Activity »
When you write out the entries, keep every line exactly as it appears.

━━━━━━━━━━━━━━━━━━━━━━━━━━━━━━

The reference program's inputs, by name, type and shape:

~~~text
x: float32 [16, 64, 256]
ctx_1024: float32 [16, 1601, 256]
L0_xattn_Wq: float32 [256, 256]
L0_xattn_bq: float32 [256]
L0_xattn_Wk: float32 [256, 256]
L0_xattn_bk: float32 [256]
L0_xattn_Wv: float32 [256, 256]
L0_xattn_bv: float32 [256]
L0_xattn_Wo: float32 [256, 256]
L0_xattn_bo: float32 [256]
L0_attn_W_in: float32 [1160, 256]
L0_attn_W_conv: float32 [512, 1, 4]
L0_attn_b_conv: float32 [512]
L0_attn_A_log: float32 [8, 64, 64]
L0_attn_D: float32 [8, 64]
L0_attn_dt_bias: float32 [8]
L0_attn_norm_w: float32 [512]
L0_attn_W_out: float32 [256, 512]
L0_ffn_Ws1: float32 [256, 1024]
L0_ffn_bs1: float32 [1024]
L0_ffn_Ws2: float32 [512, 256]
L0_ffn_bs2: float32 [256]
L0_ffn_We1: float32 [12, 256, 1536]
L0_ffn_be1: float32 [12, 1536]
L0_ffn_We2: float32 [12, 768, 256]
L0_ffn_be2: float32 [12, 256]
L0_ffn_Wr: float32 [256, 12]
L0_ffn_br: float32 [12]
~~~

━━━━━━━━━━━━━━━━━━━━━━━━━━━━━━

Written response »
The reference program's inputs, by name, type and shape:

~~~text
x: float32 [16, 64, 256]
ctx_1024: float32 [16, 1601, 256]
L0_xattn_Wq: float32 [256, 256]
L0_xattn_bq: float32 [256]
L0_xattn_Wk: float32 [256, 256]
L0_xattn_bk: float32 [256]
L0_xattn_Wv: float32 [256, 256]
L0_xattn_bv: float32 [256]
L0_xattn_Wo: float32 [256, 256]
L0_xattn_bo: float32 [256]
L0_attn_W_in: float32 [1160, 256]
L0_attn_W_conv: float32 [512, 1, 4]
L0_attn_b_conv: float32 [512]
L0_attn_A_log: float32 [8, 64, 64]
L0_attn_D: float32 [8, 64]
L0_attn_dt_bias: float32 [8]
L0_attn_norm_w: float32 [512]
L0_attn_W_out: float32 [256, 512]
L0_ffn_Ws1: float32 [256, 1024]
L0_ffn_bs1: float32 [1024]
L0_ffn_Ws2: float32 [512, 256]
L0_ffn_bs2: float32 [256]
L0_ffn_We1: float32 [12, 256, 1536]
L0_ffn_be1: float32 [12, 1536]
L0_ffn_We2: float32 [12, 768, 256]
L0_ffn_be2: float32 [12, 256]
L0_ffn_Wr: float32 [256, 12]
L0_ffn_br: float32 [12]
~~~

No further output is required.